Task requirements
With the line containing "L0_attn_Wval: float32 [256, 1024]" as the start and the line containing "GT + s_add.base)" as the end, transcribe that span of the entries below exactly, including both.

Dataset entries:
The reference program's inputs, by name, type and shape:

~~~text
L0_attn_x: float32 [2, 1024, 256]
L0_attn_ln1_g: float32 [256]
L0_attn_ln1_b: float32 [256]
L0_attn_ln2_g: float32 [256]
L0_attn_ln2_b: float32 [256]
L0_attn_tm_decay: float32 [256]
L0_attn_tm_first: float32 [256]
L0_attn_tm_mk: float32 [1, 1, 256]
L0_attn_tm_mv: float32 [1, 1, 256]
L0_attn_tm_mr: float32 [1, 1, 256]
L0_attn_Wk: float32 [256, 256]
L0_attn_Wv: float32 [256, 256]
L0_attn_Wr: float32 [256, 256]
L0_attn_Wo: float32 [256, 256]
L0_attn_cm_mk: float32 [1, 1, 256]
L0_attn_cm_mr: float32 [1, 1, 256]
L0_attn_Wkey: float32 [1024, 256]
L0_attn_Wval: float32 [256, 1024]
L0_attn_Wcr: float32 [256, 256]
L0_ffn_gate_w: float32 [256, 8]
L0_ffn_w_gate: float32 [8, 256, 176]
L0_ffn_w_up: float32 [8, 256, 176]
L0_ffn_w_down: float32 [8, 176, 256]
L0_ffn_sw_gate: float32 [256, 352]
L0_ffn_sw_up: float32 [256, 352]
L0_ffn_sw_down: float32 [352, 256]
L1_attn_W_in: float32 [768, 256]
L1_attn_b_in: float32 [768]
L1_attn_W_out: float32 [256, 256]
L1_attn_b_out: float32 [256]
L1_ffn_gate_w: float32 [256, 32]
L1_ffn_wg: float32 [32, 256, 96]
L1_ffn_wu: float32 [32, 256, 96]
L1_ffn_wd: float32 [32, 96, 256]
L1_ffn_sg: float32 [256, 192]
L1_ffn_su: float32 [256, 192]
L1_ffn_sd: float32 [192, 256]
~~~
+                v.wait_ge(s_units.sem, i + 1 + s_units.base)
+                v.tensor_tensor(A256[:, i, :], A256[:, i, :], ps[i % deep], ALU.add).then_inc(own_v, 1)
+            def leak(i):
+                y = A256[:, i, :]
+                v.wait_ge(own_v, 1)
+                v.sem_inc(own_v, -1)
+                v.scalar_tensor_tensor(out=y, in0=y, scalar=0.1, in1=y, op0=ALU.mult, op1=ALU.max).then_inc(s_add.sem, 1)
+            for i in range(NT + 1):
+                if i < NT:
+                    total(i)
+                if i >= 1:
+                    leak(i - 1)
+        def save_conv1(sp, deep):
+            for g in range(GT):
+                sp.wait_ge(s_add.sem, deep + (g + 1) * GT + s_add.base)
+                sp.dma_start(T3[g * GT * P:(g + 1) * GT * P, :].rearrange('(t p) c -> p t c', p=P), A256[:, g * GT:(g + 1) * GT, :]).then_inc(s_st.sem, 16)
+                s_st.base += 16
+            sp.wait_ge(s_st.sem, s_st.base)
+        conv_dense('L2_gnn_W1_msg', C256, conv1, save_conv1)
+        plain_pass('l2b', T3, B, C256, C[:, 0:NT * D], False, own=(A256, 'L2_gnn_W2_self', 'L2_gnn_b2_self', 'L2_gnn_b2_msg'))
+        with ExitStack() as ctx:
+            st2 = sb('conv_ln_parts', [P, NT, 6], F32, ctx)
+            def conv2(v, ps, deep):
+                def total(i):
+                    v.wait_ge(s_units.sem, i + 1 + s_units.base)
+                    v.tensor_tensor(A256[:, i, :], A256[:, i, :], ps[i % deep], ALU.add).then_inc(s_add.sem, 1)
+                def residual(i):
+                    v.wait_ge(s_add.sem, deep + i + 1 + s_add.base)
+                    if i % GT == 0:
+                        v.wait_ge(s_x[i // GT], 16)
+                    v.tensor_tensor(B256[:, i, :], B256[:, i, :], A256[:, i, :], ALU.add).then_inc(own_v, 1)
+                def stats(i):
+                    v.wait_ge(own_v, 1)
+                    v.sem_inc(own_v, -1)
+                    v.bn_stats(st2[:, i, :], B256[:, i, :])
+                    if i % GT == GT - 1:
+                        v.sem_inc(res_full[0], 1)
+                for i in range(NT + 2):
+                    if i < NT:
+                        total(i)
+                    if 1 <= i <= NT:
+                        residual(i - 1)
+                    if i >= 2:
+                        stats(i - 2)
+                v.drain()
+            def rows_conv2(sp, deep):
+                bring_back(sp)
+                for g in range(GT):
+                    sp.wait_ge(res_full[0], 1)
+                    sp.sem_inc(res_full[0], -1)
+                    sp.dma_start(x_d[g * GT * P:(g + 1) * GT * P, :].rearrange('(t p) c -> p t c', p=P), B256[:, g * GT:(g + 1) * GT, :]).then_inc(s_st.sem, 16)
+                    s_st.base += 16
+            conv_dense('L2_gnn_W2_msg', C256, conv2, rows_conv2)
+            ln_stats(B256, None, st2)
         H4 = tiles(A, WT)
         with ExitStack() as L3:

* * *

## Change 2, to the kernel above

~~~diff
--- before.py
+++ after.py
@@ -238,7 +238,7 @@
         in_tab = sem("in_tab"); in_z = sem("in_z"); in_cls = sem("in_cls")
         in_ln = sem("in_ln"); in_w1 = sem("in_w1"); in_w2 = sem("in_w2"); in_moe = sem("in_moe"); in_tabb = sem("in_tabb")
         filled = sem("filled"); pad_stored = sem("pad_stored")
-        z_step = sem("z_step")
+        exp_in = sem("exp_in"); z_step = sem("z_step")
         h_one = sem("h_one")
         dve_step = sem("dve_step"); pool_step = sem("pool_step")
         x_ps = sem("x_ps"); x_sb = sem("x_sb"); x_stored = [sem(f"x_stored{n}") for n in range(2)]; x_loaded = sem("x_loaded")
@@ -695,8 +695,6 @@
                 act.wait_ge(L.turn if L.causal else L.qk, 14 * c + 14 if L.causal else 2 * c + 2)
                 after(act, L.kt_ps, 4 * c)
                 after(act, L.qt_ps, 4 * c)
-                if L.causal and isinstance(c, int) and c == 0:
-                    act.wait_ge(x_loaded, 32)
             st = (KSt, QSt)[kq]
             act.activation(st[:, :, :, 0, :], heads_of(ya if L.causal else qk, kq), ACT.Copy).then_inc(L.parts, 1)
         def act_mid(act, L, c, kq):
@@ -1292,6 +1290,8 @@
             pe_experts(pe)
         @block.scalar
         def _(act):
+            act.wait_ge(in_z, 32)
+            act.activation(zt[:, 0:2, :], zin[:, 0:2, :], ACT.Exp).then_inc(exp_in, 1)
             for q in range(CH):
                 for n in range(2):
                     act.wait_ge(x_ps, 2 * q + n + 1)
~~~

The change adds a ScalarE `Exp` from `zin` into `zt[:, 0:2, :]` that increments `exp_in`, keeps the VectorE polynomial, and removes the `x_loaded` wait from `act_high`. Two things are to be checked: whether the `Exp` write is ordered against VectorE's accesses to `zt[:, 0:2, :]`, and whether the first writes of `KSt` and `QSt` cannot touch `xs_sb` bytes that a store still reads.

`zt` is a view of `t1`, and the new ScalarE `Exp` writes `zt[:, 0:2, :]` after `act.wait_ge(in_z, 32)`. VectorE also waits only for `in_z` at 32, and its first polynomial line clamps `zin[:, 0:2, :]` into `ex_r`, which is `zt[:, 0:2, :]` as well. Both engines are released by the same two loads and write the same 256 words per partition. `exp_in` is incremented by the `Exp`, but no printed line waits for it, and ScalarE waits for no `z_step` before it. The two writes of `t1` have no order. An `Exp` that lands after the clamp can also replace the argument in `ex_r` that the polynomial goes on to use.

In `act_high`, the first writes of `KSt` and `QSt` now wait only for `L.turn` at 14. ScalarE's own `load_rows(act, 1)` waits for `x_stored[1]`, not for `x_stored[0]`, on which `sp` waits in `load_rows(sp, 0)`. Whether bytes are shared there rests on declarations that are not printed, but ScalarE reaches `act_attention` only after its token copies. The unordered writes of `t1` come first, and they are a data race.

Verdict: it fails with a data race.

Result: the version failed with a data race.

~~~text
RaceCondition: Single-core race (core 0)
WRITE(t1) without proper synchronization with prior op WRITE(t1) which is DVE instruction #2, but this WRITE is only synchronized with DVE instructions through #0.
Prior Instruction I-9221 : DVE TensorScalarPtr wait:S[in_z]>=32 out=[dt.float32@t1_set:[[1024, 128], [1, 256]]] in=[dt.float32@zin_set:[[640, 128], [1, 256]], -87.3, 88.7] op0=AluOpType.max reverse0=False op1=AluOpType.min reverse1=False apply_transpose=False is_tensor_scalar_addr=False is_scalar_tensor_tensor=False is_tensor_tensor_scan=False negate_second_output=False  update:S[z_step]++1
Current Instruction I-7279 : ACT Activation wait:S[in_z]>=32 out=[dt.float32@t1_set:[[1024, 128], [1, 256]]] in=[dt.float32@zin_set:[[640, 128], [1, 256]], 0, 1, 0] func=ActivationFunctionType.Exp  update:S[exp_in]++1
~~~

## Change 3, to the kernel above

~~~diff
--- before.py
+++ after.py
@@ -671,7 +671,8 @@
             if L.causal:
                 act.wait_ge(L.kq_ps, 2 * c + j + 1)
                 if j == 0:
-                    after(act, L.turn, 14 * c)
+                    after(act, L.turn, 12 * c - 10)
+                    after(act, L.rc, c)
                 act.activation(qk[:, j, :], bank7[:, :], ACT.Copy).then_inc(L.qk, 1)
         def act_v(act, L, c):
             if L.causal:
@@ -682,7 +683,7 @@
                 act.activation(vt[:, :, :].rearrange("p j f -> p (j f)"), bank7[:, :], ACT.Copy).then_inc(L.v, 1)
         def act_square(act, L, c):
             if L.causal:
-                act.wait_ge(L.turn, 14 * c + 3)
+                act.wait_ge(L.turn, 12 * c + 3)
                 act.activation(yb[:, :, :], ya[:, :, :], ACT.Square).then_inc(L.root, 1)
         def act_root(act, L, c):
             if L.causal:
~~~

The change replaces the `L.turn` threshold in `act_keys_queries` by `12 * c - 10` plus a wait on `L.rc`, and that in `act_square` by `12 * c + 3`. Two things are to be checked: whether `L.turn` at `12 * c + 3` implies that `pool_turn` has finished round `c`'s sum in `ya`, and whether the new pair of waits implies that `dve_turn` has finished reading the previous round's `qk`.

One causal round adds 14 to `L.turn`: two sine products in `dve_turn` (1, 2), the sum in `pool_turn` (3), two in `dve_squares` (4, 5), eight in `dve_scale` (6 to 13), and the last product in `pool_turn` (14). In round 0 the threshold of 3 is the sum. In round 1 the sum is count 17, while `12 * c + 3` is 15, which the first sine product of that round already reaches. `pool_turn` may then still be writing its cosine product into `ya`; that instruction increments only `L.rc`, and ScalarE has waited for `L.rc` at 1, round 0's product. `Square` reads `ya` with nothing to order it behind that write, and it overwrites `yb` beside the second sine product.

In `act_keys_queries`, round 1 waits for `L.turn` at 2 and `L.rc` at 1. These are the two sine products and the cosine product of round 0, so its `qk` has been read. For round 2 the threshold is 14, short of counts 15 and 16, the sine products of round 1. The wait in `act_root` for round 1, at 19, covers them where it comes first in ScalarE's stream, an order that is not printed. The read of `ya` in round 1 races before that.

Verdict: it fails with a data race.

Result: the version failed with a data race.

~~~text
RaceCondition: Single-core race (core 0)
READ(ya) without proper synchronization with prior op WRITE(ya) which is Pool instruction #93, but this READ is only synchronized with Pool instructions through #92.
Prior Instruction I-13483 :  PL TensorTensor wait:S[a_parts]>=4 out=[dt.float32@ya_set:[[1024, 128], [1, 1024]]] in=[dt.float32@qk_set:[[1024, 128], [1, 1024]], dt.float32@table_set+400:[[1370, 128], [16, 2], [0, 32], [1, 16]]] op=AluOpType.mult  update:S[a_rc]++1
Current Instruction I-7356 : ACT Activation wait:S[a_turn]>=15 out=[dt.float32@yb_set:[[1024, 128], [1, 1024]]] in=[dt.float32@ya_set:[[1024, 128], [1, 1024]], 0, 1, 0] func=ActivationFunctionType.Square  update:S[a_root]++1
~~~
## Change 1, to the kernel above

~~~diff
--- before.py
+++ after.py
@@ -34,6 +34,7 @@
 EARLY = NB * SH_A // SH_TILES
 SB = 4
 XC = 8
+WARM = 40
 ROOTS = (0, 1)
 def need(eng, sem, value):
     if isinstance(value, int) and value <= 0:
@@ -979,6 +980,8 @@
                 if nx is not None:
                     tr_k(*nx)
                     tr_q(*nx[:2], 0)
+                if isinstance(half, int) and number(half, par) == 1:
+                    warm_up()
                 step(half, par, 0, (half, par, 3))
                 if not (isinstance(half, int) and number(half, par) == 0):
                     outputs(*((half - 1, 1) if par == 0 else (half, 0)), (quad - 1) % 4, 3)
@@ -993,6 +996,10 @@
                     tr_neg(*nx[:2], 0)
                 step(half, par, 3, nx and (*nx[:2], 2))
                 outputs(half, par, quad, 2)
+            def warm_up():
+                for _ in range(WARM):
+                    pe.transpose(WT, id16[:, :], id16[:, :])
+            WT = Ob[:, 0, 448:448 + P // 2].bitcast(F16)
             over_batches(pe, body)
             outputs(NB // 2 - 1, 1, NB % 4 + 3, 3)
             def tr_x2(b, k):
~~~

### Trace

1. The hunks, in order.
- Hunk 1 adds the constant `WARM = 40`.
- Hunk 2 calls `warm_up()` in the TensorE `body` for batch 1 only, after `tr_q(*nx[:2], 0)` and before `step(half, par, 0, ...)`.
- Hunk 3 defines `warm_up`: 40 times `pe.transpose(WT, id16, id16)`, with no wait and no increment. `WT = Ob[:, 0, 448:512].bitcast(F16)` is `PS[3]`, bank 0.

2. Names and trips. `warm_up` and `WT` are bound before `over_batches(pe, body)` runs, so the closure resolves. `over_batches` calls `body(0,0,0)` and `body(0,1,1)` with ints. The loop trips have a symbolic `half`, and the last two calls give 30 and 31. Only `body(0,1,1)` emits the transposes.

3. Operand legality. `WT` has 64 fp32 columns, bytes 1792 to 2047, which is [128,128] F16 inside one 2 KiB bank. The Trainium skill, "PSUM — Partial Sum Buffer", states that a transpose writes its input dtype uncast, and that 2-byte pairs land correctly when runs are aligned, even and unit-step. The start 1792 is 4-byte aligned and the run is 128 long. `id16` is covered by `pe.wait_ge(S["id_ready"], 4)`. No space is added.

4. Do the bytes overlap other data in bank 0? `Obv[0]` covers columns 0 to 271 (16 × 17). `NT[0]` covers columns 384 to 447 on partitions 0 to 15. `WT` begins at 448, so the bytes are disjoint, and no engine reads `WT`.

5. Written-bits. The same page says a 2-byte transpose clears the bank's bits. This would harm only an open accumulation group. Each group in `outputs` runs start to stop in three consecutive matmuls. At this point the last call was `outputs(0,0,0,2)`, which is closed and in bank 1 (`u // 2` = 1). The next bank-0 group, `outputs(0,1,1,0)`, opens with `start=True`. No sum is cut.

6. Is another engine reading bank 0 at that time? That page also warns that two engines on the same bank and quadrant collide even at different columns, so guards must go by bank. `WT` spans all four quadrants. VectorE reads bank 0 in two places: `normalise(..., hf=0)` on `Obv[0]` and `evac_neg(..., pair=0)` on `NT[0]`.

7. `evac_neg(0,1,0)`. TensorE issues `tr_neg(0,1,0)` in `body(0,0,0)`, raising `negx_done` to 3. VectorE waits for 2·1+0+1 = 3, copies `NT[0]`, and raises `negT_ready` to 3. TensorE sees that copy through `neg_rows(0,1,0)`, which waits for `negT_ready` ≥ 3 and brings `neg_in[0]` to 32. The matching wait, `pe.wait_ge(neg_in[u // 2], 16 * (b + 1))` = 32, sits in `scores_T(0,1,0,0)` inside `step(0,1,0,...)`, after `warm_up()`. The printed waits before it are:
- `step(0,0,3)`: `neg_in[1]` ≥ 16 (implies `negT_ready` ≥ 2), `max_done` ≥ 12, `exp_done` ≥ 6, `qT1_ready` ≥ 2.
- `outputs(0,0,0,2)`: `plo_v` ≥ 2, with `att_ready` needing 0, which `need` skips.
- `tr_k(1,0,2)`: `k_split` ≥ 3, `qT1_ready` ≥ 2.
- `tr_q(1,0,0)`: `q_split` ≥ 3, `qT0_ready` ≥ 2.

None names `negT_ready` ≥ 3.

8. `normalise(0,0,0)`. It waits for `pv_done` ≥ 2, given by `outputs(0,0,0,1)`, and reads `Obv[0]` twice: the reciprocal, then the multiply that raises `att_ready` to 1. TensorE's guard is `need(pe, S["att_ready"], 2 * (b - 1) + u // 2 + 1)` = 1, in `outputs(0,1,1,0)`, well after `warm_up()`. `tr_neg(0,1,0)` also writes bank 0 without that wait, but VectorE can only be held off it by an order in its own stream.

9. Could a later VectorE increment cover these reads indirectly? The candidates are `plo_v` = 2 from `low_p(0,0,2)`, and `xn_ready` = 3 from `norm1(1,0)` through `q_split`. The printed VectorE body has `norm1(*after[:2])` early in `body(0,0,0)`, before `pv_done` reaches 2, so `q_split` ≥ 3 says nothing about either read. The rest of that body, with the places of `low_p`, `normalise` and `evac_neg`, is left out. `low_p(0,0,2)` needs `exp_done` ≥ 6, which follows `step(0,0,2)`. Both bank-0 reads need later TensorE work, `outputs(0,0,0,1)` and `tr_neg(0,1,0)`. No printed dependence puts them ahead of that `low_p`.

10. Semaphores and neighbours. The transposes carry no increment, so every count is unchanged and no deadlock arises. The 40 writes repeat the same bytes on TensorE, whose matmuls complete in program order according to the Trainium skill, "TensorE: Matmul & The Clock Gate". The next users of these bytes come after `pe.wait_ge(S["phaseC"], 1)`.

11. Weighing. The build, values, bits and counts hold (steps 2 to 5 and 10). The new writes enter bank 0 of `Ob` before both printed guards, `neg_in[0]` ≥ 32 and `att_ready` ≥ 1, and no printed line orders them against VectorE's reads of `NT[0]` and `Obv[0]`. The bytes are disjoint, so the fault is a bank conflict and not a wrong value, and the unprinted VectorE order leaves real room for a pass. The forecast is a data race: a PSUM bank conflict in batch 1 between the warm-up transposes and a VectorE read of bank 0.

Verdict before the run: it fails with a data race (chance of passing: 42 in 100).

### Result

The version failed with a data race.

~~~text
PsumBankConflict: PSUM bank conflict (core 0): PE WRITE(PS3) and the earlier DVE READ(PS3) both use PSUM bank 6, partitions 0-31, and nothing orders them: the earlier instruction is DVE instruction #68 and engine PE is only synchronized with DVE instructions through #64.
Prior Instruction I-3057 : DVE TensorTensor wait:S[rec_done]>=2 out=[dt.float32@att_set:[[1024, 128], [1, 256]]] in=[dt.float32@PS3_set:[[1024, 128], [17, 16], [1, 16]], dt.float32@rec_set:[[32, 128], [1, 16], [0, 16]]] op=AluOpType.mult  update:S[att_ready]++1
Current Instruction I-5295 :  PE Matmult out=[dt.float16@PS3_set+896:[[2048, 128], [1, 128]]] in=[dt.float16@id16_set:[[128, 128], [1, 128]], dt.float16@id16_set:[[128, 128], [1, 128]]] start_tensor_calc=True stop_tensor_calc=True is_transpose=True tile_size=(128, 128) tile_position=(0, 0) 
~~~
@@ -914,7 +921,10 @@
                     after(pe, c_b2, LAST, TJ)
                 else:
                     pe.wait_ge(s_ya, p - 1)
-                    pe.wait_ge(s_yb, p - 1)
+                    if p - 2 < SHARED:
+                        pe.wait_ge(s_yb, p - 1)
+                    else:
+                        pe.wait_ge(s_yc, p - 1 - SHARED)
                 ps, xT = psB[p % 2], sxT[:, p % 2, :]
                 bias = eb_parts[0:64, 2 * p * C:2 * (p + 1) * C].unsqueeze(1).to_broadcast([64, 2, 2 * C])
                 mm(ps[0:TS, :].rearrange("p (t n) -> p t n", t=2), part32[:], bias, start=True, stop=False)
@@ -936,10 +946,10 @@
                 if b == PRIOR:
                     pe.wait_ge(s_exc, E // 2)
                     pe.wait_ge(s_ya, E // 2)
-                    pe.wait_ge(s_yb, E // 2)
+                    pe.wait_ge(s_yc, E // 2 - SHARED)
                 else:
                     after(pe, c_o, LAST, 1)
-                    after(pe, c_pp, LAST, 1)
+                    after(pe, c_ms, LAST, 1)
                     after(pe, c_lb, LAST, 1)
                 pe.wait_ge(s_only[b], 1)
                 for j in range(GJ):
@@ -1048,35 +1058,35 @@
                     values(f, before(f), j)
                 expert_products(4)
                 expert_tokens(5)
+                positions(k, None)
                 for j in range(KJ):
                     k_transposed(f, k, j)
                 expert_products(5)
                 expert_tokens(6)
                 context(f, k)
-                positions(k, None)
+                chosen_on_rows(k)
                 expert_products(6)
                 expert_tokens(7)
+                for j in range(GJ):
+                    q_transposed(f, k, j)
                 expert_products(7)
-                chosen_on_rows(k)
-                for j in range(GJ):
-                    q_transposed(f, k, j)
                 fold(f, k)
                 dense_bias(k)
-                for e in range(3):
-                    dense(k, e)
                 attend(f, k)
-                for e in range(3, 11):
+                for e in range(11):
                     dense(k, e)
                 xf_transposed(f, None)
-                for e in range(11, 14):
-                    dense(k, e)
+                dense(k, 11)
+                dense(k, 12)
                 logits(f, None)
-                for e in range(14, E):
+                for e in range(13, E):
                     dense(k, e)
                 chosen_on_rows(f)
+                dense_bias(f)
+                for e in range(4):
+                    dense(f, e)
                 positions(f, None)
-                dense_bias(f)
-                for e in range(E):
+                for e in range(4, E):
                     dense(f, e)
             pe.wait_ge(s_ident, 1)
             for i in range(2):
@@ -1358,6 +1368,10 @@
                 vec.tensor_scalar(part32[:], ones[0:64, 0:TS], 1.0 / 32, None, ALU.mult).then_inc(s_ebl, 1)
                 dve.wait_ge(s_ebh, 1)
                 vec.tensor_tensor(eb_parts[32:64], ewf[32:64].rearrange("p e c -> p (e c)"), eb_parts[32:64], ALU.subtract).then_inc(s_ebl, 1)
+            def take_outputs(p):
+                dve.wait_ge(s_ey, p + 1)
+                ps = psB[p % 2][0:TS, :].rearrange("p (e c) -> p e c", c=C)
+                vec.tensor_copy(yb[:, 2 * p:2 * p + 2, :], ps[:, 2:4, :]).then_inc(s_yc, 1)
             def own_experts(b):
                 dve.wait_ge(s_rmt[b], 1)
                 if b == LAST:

Task output
L0_attn_Wval: float32 [256, 1024]
L0_attn_Wcr: float32 [256, 256]
L0_ffn_gate_w: float32 [256, 8]
L0_ffn_w_gate: float32 [8, 256, 176]
L0_ffn_w_up: float32 [8, 256, 176]
L0_ffn_w_down: float32 [8, 176, 256]
L0_ffn_sw_gate: float32 [256, 352]
L0_ffn_sw_up: float32 [256, 352]
L0_ffn_sw_down: float32 [352, 256]
L1_attn_W_in: float32 [768, 256]
L1_attn_b_in: float32 [768]
L1_attn_W_out: float32 [256, 256]
L1_attn_b_out: float32 [256]
L1_ffn_gate_w: float32 [256, 32]
L1_ffn_wg: float32 [32, 256, 96]
L1_ffn_wu: float32 [32, 256, 96]
L1_ffn_wd: float32 [32, 96, 256]
L1_ffn_sg: float32 [256, 192]
L1_ffn_su: float32 [256, 192]
L1_ffn_sd: float32 [192, 256]
~~~
+                v.wait_ge(s_units.sem, i + 1 + s_units.base)
+                v.tensor_tensor(A256[:, i, :], A256[:, i, :], ps[i % deep], ALU.add).then_inc(own_v, 1)
+            def leak(i):
+                y = A256[:, i, :]
+                v.wait_ge(own_v, 1)
+                v.sem_inc(own_v, -1)
+                v.scalar_tensor_tensor(out=y, in0=y, scalar=0.1, in1=y, op0=ALU.mult, op1=ALU.max).then_inc(s_add.sem, 1)
+            for i in range(NT + 1):
+                if i < NT:
+                    total(i)
+                if i >= 1:
+                    leak(i - 1)
+        def save_conv1(sp, deep):
+            for g in range(GT):
+                sp.wait_ge(s_add.sem, deep + (g + 1) * GT + s_add.base)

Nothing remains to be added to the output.